False starts with PacBio reads

As mentioned previously, the raw reads from RSII and Sequel PacBio come as bax.h5 and subreads.bam respectively. Both the Falcon and Canu assembler take input files of Fasta or Fastq.

After reading a bit more we realized that we needed to extract the fasta as well as the arrow files for assembly and then polishing. Dextract from the Dazzler suite is the software to extract and make these files from the bax.h5 and subreads.bam.

The following explanation is what happened when we attempted to install dextract via the Falcon-integrate onto the hpc.
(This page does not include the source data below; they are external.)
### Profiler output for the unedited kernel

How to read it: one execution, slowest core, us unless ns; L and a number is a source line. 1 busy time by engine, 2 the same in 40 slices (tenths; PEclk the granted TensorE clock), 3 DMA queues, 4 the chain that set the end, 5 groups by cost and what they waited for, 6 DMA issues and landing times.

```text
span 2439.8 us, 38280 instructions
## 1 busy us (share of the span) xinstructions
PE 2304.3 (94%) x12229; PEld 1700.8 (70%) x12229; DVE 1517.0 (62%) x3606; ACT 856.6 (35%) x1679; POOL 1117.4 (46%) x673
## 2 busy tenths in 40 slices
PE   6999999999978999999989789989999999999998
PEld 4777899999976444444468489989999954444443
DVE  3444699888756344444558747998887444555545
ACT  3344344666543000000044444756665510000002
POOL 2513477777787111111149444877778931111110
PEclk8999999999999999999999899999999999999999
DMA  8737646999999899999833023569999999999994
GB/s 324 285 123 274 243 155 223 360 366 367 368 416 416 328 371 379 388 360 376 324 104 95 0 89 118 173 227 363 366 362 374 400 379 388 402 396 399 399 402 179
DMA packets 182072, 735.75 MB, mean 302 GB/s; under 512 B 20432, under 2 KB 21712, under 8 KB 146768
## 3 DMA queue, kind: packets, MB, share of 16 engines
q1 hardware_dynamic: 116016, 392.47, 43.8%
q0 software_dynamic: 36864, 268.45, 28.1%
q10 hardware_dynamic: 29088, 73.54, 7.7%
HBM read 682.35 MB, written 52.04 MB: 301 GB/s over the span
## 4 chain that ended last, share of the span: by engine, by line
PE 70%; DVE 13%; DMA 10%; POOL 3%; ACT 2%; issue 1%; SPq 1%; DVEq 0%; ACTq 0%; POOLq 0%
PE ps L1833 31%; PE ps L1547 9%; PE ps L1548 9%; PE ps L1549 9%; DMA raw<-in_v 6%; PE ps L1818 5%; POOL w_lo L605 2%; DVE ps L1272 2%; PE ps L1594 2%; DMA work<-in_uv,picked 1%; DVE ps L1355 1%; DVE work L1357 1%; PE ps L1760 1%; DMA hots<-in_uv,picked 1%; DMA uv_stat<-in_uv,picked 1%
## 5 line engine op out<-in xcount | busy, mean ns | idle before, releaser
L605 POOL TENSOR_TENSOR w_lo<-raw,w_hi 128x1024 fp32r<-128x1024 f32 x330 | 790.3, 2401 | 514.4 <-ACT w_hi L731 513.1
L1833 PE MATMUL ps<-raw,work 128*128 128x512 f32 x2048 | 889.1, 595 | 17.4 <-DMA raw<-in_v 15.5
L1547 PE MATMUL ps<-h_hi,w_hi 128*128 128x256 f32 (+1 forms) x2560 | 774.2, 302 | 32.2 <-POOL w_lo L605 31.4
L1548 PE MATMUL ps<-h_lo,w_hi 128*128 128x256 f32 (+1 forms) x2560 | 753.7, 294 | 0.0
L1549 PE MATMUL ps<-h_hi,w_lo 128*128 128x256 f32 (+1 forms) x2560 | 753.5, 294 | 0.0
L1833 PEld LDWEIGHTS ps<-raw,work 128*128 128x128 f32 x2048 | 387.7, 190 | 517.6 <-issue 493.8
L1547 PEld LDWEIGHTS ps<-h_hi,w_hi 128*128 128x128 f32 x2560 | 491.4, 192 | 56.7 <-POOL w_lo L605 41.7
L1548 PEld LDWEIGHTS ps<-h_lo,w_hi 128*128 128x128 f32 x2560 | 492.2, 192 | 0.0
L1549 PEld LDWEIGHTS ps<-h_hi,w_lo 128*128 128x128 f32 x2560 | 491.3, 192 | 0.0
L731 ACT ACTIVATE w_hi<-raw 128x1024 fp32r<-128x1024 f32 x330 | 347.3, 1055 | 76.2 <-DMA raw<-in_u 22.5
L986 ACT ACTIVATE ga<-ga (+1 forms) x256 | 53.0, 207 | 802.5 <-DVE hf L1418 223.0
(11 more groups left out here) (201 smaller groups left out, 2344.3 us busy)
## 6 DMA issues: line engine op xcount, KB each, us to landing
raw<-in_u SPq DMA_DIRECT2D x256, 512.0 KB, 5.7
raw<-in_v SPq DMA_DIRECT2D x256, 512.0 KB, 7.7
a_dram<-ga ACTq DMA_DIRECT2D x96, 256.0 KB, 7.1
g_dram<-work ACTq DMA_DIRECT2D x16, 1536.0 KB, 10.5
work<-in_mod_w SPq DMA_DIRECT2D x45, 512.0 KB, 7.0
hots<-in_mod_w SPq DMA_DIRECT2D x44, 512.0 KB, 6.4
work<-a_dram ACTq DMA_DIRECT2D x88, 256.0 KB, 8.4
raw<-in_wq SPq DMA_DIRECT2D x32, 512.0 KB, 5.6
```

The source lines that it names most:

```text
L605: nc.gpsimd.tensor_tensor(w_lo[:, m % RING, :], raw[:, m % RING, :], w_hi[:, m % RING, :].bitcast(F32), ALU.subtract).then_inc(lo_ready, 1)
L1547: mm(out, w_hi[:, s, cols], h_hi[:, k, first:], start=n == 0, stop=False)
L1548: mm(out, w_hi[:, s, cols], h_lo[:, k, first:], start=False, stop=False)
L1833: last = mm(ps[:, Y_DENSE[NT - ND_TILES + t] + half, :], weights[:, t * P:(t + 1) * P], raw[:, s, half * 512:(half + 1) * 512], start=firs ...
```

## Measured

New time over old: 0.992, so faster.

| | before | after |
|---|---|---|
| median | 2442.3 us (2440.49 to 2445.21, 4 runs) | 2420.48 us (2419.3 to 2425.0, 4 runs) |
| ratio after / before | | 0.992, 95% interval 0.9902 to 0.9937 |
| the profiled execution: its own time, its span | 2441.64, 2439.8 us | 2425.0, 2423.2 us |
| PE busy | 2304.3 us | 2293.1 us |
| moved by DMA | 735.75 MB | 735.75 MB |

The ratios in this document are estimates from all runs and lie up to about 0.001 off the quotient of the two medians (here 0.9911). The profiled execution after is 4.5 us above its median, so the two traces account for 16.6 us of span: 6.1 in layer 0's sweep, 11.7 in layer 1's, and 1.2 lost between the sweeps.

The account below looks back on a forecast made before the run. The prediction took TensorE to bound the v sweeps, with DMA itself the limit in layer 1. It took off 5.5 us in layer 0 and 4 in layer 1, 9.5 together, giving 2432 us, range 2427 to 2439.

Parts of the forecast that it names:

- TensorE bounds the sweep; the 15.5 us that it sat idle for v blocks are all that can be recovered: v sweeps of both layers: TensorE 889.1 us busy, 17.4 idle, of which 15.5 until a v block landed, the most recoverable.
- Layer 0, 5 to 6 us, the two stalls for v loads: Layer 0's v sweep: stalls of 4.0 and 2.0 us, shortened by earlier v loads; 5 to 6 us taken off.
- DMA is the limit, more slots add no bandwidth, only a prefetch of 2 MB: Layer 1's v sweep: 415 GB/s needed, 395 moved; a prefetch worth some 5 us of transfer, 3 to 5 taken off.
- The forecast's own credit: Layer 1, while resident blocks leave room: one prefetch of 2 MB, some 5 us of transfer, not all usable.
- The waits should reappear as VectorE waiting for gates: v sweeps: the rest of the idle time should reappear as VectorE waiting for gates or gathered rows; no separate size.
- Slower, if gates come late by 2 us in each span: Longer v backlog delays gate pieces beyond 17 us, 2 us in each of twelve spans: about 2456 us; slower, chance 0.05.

Found DEXTRACTOR was not on the HPC – thought it may have been installed as part of FALCON, which is there, but this was not the case. We then decided to install FALCON-integrate which includes DEXTRACTOR. We followed the intructions here:
export GIT_SYM_CACHE_DIR=~/.git-sym-cache # to speed things up
cd FALCON-integrate
git checkout master  # or whatever version you want
git submodule update –init # Note: You must do this yourself! No longer via `make init`.
make init
make config-edit-user
make -j all
make test  # to run a simple one
Needed to run “module load python” to get the correct python version (2.7.9.)
Found that dextract did not build. This was fixed by changing the hdf5 include and lib path in the makefile (DEXTRACTOR/Makefile)
Then found FALCON-integrate doesn’t have the later version of DEXTRACTOR which can work with .bam files, so we decided to do a stand alone install of the latest DEXTRACTOR.
git checkout master
make -f Makefile
The makefile needed to be edited to work with different zlib and hdf5 include and lib paths
(possibly could have avoided this by running “module load hdf5/1.8.16” and “module load zlib” beforehand)
Running dextract
Need to run
module load hdf5/1.8.16
module load zlib
~/bin/DEXTRACTOR/dextract -f -a m54078_170627_071131.subreads.bam
generates a m54078_170627_071131.fasta and a m54078_170627_071131.arrow in the current directory
-f outputs a fasta file
-a outputs an arrow file

Starting the process of genome assembly with long reads

I have struggled to find a clean pipeline for de novo assembling long read data from large eukaryotes. I have reads from PacBio RS II as well as Sequel. RS II read files are .h5 and sequel files are .bam. An explanation of the bam format is here, it is not just an alignment format:

At this stage I am planning to convert .h5 files to .bam and then use Falcon to assemble (hoping the coverge is enough) and then map short reads (Illumina) to the contigs – perhaps with Pilon? Early days so we will see what eventuates along the way. I will post script as I go.


Things to do better next time

I have had some errors found in my assembled transcriptomes when they were submitted to NCBI. It appears that I missed a couple of quality control steps at the trimming stage.

What I have learnt:

  • after using the default trimmomatic settings – check the data before proceeding.
  • incorporate a file with all Illumina primers for identifying and trimming these from reads.
  • use bbduk to help with this process – as other residual primers may be there – from previous runs on the machine (
  • screen the raw data for contaminants, eg. bacterial, human and other non-target sequences. Seems my transcriptomes included a  few sequences from humans, gorilla and chimp!!
  • None of this really affected my analysis and, in fact, was such a small proportion of the assembled transcriptome BUT – the assemblies are now a bit questionable and should be done again.